Насколько помню, Настя всегда была щуплой и хрупкой девушкой, с прямой спиной и маленькой грудью. Она работала официанткой в сети поп-ресторанов города, однажды даже была моей коллегой, говорила она коротко и по делу. Находясь рядом, она всегда оставляла мне милую улыбку, казавшуюся довольно искренней. Подавая блюда, она закладывала одну руку за спину, мягко говорила «пожалуйста», «приятного аппетита». Мне она нравилась, хотелось видеть ее чаще, не в ресторане, на легкой прогулке, хотелось дышать вместе с ней одним воздухом и говорить о чем-то более важном, чем о составе европейских блюд.
В то утро из-за электричества она не попала в метро и ехала в битком набитой маршрутке в ресторан, где работала уже второй год. Чтобы отвлечься от созерцания пустых почти безжизненных пассажиров, она смотрела видео-расследование о коррупции на своем смартфоне.
Рассказчик призывал выходить на улицы, называл конкретные даты митингов. Даты находились как раз с датой выборов, и Настя, возбужденная интересом, прикидывала в уме, когда сможет выйти на митинг.
Выходных у нее было мало, но ей так хотелось поддержать протест, что аж щекотало в груди и наблюдалась слабость в коленях.
Опоздание не сыграло большой роли. В ресторане не было света. Весь персонал сидел на диванчиках и играл в мафию. Настя спросила у единственной дружной ей официантки – Тани, пойдет ли та на митинг.
– Какой митинг? – ответила Таня.
– Митинг против коррупции власти.
– Ничего о нем не слышала.
Тогда Настя показала видео, на что Таня фыркнула. – П. сам во всем разберется. Ты за кого будешь голосовать?
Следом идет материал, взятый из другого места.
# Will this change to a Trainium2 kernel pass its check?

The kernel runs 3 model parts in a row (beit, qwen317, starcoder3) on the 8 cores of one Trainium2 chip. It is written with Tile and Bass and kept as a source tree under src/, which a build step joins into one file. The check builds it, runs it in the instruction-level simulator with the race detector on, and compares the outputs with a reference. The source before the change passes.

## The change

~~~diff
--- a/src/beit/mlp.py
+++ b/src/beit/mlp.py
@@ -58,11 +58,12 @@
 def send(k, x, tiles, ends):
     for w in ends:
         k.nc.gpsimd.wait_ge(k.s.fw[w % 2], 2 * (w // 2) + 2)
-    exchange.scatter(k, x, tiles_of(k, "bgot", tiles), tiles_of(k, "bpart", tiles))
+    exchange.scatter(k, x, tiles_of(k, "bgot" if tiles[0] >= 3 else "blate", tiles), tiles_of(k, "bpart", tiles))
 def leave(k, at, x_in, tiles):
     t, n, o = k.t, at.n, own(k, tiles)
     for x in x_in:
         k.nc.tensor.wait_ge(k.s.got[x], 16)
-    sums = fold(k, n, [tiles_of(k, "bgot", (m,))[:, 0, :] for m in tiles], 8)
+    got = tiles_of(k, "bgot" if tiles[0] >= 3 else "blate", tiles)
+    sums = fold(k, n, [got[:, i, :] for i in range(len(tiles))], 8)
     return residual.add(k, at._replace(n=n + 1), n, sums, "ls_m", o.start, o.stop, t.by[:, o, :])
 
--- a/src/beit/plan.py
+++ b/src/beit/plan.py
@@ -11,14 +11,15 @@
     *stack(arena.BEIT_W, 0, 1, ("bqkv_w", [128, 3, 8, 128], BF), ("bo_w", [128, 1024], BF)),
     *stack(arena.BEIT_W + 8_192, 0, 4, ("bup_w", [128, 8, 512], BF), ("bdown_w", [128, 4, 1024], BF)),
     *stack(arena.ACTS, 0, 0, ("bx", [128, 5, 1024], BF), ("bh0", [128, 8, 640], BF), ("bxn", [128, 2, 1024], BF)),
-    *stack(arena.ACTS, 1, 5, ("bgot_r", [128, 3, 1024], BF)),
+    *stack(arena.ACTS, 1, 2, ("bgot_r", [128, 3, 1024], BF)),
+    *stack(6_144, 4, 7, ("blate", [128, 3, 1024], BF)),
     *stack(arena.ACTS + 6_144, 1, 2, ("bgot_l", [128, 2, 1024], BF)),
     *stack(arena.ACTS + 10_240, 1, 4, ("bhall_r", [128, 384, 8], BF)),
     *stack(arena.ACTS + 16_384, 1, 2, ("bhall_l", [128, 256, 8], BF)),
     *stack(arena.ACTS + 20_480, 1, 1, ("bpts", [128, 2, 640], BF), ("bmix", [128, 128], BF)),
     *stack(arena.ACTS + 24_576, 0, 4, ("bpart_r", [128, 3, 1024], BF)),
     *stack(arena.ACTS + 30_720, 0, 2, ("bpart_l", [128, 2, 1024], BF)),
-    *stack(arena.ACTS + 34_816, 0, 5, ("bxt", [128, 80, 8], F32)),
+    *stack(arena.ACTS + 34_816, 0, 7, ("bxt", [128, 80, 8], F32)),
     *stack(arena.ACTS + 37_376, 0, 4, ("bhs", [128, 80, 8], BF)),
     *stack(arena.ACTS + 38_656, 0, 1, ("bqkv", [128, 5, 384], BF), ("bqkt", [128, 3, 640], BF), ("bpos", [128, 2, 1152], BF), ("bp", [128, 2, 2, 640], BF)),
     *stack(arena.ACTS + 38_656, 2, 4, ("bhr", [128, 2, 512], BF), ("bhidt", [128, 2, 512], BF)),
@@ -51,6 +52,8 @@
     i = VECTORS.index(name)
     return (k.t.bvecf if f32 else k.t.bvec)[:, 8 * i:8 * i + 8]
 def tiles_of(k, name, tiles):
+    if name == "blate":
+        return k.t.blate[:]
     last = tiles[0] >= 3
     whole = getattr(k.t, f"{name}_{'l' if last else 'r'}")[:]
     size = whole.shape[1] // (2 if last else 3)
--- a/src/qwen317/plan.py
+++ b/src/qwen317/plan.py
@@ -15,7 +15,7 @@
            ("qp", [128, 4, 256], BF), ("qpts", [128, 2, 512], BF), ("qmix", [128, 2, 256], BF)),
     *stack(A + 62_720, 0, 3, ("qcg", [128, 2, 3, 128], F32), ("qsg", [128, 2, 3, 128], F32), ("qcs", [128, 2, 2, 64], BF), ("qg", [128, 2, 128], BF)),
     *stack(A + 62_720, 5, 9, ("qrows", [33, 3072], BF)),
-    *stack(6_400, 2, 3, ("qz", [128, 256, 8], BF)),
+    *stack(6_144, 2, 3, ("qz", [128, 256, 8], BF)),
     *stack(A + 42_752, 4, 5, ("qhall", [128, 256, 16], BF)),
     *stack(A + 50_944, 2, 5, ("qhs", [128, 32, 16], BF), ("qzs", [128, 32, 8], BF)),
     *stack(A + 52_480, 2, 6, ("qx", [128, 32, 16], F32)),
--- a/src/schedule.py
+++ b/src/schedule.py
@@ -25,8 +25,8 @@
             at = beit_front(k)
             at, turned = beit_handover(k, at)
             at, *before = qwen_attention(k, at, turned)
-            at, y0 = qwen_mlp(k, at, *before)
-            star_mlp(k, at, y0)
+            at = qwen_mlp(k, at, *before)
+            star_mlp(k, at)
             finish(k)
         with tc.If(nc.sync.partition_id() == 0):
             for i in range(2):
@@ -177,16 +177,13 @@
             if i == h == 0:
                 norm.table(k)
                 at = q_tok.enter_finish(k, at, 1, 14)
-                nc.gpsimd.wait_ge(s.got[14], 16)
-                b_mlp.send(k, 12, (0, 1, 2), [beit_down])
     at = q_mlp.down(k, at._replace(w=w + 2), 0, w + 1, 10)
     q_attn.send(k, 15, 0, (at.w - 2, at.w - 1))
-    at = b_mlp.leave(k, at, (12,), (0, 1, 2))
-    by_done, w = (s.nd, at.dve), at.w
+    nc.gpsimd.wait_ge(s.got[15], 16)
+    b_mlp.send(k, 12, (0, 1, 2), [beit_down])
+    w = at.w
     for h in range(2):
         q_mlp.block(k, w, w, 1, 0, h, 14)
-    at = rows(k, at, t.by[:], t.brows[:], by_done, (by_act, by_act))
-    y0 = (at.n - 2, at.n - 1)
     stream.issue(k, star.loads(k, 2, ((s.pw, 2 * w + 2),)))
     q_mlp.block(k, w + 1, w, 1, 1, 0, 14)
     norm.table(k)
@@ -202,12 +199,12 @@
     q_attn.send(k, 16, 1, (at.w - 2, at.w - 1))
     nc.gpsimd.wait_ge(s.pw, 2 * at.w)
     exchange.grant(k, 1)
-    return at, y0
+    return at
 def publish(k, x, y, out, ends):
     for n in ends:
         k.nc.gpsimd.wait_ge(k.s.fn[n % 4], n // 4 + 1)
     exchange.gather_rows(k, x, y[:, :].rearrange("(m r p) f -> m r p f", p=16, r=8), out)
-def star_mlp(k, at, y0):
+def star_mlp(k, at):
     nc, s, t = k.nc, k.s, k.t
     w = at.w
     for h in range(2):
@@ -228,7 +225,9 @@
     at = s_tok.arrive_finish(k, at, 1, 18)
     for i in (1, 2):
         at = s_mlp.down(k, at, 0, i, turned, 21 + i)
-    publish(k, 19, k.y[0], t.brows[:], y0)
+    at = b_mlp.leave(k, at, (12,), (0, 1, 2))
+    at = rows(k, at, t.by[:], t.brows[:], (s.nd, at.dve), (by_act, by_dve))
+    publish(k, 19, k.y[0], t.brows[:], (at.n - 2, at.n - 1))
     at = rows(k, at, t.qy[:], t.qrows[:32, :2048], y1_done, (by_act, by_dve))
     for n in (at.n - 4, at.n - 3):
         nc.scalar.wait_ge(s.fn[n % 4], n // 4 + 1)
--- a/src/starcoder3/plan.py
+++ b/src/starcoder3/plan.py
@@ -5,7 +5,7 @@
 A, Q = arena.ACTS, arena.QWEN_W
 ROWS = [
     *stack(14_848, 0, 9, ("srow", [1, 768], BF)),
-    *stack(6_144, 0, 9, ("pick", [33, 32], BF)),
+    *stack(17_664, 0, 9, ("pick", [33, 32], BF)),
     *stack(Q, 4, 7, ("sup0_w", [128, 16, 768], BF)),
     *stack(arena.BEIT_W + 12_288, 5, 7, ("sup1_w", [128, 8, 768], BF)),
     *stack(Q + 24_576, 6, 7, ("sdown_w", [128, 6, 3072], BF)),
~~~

– Против всех, – ответила Настя.
– А я за П., кто если не он. Нет альтернатив.
– Альтернатива есть всегда.
– Здесь ты не права.
Но Настя и не хотела быть правой. Посмотрев график работы, она расстроилась – на даты митингов стояли ее смены. Она попросила Таню подменить ее, но Таня отказала: – Зачем тебе это? Все равно ничего не изменится.